** Exercise details **
Whenever a line in the entries below contains the string "lambda", copy that line.

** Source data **

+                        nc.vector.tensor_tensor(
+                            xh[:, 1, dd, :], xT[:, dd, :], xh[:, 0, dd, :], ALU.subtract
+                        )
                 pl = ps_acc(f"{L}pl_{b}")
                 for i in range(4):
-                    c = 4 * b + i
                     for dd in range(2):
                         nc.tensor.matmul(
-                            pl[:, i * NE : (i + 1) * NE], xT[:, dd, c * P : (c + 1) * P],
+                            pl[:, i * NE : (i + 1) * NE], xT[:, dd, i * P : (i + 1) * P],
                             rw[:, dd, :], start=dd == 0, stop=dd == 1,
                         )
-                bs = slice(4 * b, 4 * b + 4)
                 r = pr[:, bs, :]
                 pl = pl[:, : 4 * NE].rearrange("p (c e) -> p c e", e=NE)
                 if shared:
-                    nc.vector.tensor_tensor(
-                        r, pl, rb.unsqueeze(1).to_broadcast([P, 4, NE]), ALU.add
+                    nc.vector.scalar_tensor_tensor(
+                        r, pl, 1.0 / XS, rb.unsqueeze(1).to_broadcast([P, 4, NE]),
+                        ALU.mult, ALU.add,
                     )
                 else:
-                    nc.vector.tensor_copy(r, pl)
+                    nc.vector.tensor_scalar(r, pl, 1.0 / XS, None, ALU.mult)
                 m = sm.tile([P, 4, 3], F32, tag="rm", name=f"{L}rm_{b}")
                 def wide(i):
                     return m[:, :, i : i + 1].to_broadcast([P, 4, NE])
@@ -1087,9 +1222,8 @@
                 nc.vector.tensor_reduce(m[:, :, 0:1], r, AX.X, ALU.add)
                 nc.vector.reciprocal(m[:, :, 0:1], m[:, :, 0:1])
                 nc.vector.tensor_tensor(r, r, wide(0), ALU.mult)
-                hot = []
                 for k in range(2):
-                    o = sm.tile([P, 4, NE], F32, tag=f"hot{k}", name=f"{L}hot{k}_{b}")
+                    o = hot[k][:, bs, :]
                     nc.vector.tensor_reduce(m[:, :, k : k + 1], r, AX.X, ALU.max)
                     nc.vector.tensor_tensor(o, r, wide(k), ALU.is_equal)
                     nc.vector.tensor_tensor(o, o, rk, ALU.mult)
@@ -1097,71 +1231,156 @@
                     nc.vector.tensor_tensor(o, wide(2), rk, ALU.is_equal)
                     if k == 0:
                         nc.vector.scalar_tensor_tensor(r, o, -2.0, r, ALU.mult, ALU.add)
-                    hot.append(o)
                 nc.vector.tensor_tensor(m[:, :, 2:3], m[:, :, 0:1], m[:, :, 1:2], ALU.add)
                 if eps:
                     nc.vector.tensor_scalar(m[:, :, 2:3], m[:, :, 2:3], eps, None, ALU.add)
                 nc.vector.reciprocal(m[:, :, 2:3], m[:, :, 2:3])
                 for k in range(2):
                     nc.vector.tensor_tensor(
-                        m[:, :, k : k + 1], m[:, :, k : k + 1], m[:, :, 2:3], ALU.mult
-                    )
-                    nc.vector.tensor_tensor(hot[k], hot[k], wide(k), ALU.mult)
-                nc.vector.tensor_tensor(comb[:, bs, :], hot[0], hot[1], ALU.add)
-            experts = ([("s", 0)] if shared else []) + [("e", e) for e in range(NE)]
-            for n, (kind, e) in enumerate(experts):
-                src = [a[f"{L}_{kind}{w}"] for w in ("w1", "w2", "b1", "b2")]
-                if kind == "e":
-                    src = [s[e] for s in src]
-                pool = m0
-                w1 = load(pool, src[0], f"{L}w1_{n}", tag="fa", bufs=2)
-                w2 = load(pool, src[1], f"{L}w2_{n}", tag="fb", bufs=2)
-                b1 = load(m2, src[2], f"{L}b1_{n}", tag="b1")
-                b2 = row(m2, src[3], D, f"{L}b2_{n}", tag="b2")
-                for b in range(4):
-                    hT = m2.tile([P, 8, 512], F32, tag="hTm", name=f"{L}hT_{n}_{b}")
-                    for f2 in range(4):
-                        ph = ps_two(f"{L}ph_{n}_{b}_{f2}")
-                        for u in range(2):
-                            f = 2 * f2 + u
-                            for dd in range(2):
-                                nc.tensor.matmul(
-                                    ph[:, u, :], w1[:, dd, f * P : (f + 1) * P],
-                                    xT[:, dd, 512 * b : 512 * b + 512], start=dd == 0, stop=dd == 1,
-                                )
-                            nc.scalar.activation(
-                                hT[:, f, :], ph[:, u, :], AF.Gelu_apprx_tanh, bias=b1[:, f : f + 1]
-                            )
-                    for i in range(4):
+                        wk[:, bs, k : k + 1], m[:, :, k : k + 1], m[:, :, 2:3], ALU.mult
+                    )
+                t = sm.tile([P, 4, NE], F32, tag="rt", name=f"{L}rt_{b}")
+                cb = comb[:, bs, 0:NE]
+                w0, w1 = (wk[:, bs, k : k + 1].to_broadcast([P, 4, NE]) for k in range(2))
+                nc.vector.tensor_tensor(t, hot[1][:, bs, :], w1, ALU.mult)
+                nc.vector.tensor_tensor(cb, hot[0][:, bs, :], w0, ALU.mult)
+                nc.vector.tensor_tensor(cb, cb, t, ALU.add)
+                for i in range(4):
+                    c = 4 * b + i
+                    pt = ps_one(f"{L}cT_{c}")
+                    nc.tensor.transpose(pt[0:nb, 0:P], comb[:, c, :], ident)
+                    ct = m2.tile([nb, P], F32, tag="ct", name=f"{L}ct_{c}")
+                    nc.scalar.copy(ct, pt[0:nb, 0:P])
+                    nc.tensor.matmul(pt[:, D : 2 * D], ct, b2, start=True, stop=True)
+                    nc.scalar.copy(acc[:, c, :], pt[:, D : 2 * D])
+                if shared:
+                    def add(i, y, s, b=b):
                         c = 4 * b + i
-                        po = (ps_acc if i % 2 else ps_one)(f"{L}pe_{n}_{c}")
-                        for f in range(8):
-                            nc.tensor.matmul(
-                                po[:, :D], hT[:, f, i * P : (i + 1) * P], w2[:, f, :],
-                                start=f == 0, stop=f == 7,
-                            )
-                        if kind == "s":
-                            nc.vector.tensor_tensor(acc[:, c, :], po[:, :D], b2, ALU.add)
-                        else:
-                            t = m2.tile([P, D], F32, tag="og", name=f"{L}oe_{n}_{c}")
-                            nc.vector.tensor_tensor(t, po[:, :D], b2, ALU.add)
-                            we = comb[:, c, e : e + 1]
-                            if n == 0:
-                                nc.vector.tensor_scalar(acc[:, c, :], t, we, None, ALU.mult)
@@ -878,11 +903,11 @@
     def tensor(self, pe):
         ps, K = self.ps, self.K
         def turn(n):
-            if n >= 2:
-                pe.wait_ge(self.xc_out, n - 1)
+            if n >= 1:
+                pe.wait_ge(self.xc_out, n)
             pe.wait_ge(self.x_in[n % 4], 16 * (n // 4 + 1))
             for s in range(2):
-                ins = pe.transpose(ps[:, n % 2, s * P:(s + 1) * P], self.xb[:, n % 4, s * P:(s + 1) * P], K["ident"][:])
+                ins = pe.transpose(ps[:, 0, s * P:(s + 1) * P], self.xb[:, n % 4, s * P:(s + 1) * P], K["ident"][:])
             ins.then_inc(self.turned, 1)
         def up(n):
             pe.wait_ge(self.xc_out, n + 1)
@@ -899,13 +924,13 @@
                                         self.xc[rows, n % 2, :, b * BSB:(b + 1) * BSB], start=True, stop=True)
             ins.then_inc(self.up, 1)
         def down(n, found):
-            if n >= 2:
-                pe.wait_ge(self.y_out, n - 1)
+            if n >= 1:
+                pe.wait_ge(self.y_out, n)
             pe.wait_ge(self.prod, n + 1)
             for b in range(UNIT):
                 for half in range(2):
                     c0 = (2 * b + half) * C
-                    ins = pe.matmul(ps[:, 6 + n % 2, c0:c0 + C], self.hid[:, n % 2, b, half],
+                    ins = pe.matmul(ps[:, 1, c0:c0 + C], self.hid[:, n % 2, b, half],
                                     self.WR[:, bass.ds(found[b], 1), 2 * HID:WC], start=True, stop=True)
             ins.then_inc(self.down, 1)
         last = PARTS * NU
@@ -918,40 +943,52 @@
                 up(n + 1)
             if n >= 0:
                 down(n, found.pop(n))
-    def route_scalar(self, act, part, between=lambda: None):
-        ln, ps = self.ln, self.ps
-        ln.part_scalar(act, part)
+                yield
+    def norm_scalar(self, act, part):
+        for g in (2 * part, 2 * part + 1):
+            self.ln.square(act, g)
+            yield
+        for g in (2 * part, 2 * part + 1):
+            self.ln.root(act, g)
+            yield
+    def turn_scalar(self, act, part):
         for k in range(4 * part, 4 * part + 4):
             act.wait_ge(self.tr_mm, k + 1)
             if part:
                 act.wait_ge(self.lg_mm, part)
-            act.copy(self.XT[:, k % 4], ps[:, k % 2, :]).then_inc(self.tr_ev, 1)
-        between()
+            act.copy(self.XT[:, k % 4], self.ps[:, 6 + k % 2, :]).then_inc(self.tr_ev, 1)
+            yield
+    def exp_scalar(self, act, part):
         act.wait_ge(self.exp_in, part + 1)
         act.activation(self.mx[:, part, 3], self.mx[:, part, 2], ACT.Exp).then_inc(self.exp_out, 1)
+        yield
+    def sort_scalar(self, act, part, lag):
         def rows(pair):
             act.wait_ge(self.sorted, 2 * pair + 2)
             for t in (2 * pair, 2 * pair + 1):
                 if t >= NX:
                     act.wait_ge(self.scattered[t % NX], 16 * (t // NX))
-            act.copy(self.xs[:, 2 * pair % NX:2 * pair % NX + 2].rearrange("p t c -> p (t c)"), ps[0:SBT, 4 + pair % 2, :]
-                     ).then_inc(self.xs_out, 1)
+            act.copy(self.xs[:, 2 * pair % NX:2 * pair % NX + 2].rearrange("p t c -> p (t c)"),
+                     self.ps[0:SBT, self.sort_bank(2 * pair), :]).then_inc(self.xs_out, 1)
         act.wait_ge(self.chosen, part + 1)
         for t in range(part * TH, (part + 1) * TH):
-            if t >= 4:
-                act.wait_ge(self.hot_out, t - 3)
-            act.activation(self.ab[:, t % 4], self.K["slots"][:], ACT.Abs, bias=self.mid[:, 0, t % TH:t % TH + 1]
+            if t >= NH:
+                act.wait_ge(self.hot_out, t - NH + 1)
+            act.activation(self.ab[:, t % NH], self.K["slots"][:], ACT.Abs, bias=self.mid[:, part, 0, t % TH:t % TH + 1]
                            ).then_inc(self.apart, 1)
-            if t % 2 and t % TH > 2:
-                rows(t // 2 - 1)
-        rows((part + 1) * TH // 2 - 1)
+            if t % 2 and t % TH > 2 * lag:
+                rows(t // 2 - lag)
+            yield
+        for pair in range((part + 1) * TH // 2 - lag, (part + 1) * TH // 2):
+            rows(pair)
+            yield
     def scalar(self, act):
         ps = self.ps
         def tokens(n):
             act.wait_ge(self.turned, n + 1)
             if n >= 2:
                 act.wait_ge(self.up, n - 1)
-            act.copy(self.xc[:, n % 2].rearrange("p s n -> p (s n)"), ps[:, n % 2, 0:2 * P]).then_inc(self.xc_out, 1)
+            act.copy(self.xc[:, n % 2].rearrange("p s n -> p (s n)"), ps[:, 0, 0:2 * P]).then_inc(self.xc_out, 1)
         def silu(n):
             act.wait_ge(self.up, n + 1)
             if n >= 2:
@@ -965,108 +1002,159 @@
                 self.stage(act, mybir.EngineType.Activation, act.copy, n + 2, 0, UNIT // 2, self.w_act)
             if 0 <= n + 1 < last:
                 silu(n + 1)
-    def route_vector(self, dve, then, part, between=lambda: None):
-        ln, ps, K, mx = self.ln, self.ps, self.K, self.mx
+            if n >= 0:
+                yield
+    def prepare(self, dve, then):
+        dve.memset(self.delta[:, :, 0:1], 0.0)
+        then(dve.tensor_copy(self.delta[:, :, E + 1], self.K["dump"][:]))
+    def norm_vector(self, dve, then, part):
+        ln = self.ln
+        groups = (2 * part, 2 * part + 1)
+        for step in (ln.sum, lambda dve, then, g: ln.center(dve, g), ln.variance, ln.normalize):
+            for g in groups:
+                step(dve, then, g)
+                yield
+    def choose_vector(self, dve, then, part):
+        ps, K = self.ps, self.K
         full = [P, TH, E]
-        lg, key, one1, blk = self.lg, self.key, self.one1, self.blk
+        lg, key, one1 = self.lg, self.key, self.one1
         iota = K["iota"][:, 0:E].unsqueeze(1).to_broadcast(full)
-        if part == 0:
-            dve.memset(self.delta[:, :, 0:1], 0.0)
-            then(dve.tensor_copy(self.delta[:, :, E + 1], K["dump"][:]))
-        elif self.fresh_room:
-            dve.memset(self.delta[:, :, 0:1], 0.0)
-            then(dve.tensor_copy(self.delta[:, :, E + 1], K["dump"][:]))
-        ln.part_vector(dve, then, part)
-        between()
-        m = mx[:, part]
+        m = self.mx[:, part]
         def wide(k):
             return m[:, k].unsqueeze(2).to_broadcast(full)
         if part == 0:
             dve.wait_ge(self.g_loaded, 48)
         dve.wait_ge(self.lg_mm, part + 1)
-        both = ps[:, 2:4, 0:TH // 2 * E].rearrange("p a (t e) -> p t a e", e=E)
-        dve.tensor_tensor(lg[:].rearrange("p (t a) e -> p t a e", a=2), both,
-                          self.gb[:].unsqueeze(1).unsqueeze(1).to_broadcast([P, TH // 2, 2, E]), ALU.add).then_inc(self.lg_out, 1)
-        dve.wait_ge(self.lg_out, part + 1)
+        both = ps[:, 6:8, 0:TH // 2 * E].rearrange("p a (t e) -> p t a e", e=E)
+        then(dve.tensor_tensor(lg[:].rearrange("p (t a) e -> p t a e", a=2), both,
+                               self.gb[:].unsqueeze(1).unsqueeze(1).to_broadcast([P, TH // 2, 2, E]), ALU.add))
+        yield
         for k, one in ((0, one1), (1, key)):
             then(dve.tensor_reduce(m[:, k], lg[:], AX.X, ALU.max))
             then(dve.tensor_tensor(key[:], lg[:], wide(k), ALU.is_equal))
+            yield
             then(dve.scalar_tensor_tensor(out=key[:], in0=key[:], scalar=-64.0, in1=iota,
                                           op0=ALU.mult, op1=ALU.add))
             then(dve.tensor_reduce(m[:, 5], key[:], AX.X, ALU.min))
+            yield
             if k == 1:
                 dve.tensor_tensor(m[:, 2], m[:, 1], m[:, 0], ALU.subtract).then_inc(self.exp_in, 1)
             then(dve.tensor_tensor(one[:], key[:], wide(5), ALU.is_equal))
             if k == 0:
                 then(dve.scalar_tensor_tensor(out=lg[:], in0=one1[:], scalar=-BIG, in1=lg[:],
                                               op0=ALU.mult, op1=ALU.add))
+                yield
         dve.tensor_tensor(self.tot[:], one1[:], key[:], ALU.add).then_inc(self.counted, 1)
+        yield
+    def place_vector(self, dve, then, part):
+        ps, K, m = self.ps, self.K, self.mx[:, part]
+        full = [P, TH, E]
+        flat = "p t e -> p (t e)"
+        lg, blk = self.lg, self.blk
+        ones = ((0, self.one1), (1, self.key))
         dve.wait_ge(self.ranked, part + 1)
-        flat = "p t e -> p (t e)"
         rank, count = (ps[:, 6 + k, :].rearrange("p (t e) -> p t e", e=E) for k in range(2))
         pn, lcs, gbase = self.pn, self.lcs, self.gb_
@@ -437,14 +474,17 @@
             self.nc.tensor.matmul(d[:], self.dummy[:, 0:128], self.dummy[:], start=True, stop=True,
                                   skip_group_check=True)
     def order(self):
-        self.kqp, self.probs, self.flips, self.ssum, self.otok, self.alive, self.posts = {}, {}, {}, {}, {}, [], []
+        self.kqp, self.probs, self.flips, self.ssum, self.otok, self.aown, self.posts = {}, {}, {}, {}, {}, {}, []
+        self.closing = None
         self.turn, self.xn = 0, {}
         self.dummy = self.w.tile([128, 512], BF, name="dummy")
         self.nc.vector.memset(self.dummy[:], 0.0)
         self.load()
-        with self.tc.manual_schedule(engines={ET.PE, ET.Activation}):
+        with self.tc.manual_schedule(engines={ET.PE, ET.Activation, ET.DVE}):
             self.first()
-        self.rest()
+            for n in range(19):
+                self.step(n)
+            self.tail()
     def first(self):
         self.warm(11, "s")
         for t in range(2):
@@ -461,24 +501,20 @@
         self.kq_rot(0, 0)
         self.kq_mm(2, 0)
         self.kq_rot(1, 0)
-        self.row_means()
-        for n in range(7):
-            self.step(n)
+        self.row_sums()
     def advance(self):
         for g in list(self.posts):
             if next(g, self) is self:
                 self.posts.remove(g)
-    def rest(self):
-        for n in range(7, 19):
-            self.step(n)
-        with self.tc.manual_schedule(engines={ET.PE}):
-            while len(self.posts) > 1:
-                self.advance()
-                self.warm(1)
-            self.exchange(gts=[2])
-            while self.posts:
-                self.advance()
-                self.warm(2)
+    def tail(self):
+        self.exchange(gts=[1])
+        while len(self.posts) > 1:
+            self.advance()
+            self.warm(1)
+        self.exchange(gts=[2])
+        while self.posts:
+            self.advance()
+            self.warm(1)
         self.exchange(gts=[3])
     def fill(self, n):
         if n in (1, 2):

** Exercise result **
-    def route_scalar(self, act, part, between=lambda: None):
-    def route_vector(self, dve, then, part, between=lambda: None):
+        for step in (ln.sum, lambda dve, then, g: ln.center(dve, g), ln.variance, ln.normalize):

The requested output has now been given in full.